Flying Officer Tommy Guest, a former tailor, made civilian and workmen’s clothes from uniforms in the continental style. He even extended his skills to making German uniforms. He had workers shave the nap off the rough serge with razor blades and then dyed it with beetroot juice or a solution made from black boot polish. Paper patterns were made from German newspapers.
Roger Bushell, with a group of his team, walked around the compound making notes of the drainage covers. Every now and then they would stop, for what appeared to be a debate about something, whilst one of their number – a small, wiry Welshman – lifted up a manhole cover and slipped down to take a look. The need for secrecy was highlighted one morning when lorries loaded with tree cuttings were leaving the compound. They were searched and a number of would-be escapees were found buried inside. One escapee, Ian Cross, slipped underneath one of the lorries and clung on to the chassis, whilst the commotion was going on. Just before the lorry moved off, the chief of the security officers, Oberfeldwebel Glemnitz, the chief of the ‘Ferrets’, spoke to the driver and the next minute the lorry shot off towards a part of the compound studded with tree stumps. The whole camp held its breath as the lorry lurched towards the stumps, waiting to see Ian Cross crushed to death as it ran over them, but it stopped just short.
Oberfeldwebel Glemnitz then strolled up to the lorry, leant down and, with a broad grin on his face, invited Ian Cross to come out with the words, ‘Your room is ready for you in the cooler, Mr. Cross’. Seconds later a downcast Ian Cross appeared and was marched off to the delight of the guards. He would spend the next two weeks in the prison block.
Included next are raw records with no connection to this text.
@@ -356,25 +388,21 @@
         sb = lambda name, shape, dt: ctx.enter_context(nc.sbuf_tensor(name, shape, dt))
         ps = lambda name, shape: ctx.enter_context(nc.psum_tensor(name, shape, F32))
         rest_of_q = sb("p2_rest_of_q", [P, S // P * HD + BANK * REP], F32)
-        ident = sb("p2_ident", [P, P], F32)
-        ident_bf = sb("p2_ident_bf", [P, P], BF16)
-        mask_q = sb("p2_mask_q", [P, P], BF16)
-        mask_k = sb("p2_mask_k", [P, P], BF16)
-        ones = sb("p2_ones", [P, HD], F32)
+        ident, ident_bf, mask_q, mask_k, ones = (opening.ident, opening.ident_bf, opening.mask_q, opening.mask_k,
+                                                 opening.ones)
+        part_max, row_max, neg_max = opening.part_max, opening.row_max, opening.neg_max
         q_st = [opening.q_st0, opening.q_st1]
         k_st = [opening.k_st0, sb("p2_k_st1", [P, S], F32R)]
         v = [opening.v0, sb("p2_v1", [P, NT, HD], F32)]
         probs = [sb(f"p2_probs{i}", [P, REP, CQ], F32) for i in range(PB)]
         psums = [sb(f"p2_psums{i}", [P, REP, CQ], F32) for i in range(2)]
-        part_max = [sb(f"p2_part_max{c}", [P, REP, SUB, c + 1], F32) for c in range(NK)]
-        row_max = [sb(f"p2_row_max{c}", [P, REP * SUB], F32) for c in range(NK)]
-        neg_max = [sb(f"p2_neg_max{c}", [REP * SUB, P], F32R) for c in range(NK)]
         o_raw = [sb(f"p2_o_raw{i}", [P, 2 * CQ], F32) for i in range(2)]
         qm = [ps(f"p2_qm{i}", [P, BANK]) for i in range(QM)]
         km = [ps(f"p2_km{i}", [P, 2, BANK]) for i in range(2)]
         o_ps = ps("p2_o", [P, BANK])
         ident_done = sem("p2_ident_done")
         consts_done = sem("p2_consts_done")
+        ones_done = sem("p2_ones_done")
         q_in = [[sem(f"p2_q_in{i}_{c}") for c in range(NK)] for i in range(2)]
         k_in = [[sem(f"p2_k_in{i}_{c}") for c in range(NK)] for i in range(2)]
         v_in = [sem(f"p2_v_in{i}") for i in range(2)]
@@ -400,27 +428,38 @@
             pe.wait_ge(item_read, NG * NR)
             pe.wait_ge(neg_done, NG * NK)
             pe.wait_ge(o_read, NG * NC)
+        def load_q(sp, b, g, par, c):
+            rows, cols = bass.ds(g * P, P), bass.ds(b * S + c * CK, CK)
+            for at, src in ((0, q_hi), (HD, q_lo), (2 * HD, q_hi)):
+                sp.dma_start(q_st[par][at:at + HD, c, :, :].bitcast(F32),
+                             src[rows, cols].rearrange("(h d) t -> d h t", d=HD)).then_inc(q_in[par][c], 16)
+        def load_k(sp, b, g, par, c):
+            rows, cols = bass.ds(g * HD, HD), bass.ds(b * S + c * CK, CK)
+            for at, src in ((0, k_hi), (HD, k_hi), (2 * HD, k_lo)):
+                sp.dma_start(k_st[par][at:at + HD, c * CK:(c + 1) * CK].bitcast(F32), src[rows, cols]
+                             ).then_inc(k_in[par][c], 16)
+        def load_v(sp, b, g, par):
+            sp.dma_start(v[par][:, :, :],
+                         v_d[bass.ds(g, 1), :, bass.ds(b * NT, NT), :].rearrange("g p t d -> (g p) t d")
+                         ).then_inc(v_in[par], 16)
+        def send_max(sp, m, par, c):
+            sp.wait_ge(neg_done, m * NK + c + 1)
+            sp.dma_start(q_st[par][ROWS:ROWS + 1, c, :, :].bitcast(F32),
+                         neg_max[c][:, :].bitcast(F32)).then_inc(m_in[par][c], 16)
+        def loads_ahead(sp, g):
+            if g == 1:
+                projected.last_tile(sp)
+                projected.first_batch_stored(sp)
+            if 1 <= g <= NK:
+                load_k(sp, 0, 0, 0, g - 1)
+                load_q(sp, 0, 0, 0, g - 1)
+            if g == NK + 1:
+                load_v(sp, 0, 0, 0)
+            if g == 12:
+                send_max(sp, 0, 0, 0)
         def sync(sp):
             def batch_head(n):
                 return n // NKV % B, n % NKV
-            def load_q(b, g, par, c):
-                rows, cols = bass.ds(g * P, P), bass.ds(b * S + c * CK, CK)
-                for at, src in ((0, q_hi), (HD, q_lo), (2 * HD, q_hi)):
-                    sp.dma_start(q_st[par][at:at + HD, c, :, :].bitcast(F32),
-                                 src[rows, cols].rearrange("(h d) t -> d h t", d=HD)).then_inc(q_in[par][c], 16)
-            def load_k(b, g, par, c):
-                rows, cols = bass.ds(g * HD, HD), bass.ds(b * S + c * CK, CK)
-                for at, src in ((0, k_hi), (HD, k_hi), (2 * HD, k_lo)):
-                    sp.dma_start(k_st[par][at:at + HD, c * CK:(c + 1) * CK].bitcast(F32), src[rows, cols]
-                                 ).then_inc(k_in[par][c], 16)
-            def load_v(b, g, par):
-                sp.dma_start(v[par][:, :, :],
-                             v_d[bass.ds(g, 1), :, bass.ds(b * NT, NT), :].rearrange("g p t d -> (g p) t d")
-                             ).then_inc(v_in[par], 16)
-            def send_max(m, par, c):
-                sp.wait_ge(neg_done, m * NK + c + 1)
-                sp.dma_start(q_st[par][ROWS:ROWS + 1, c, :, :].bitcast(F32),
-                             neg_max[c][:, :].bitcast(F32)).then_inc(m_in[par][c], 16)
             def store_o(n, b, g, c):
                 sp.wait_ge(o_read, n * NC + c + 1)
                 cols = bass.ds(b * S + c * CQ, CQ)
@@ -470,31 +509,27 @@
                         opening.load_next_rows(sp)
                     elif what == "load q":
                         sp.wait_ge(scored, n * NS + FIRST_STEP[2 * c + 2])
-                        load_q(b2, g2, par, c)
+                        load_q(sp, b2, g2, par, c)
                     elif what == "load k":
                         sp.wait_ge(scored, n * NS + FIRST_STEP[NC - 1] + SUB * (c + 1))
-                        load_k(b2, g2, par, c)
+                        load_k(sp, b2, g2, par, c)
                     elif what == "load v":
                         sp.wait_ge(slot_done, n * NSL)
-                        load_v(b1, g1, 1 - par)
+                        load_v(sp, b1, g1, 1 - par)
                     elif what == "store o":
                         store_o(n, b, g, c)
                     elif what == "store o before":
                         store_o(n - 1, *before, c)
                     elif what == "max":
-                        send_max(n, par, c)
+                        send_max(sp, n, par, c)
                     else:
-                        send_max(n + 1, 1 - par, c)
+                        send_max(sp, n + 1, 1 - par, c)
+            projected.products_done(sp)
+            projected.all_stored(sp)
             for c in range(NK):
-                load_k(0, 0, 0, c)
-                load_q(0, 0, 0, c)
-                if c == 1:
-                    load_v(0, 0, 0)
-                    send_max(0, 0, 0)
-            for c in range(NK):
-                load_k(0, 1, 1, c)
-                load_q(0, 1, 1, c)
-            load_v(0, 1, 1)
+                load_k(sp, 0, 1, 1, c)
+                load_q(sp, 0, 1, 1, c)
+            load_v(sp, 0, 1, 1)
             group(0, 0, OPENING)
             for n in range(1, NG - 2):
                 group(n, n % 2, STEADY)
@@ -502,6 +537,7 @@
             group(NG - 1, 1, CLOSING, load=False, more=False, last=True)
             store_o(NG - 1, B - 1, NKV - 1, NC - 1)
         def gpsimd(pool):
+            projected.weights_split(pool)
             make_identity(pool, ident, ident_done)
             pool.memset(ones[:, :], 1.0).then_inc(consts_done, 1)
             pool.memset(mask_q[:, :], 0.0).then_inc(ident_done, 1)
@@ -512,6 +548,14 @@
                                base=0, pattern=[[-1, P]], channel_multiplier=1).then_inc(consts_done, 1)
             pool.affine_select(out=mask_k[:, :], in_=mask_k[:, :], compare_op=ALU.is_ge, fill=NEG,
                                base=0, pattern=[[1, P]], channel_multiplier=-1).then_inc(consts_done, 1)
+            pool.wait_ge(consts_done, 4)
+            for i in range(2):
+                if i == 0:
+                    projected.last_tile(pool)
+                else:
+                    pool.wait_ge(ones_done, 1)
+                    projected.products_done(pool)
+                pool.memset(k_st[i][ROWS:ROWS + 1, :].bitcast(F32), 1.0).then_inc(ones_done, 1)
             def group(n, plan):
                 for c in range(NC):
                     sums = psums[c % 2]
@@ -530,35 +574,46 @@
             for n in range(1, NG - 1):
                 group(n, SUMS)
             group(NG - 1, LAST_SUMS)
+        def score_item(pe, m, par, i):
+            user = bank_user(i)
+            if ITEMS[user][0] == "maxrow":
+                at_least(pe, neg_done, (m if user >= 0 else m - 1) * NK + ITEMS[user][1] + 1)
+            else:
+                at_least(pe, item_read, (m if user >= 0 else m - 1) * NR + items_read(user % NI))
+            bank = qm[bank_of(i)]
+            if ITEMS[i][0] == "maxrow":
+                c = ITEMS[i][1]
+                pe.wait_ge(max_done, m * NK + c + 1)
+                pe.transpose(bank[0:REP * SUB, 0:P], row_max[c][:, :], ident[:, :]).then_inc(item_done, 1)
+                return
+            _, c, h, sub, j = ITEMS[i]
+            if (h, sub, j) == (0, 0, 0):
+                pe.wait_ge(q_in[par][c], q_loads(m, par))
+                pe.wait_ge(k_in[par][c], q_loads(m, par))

Roger Bushell turned to his team and pointed out that whatever they thought of the German guards, they were not to consider them stupid. It was quite obvious that the guards were well aware of what prisoners would do when there was a distraction and the opportunity arose.
It was decided that there were to be three tunnels. The first one was to go under the western wire from Hut 123 and was codenamed ‘Tom’. The second was to go from Hut 122, was codenamed ‘Dick’ and would join up with Hut 123, whilst the third would go from Hut 104 and go under the northern wire. It would be codenamed ‘Harry’. Roger Bushell made the point that no one was to ever mention the word ‘tunnel’ again, but to refer to them always under their codename.
Roger Bushell and the tunnel engineers visited the huts looking for likely places to place the trapdoors, because it was here that the ‘ferrets’ detected most tunnels, so the trapdoors had to be perfect. Within twenty-four hours they had selected the three places from where the tunnels would be started. Fortunately German workmen had left some cement in the compound and this was quickly spirited away. The man assigned to making the traps was Flying Officer Minskewitz, a Polish officer serving in the RAF. He measured up the size of the trapdoor he needed and cast a concrete slab 2ft square. The slab was reinforced with bits of scrap wire that had been picked up. He also used the wire to make a couple of lugs that were recessed into the concrete, but could be levered out with a knife. Once out, wire could be passed through them to form handles so that the whole thing could be lifted with ease.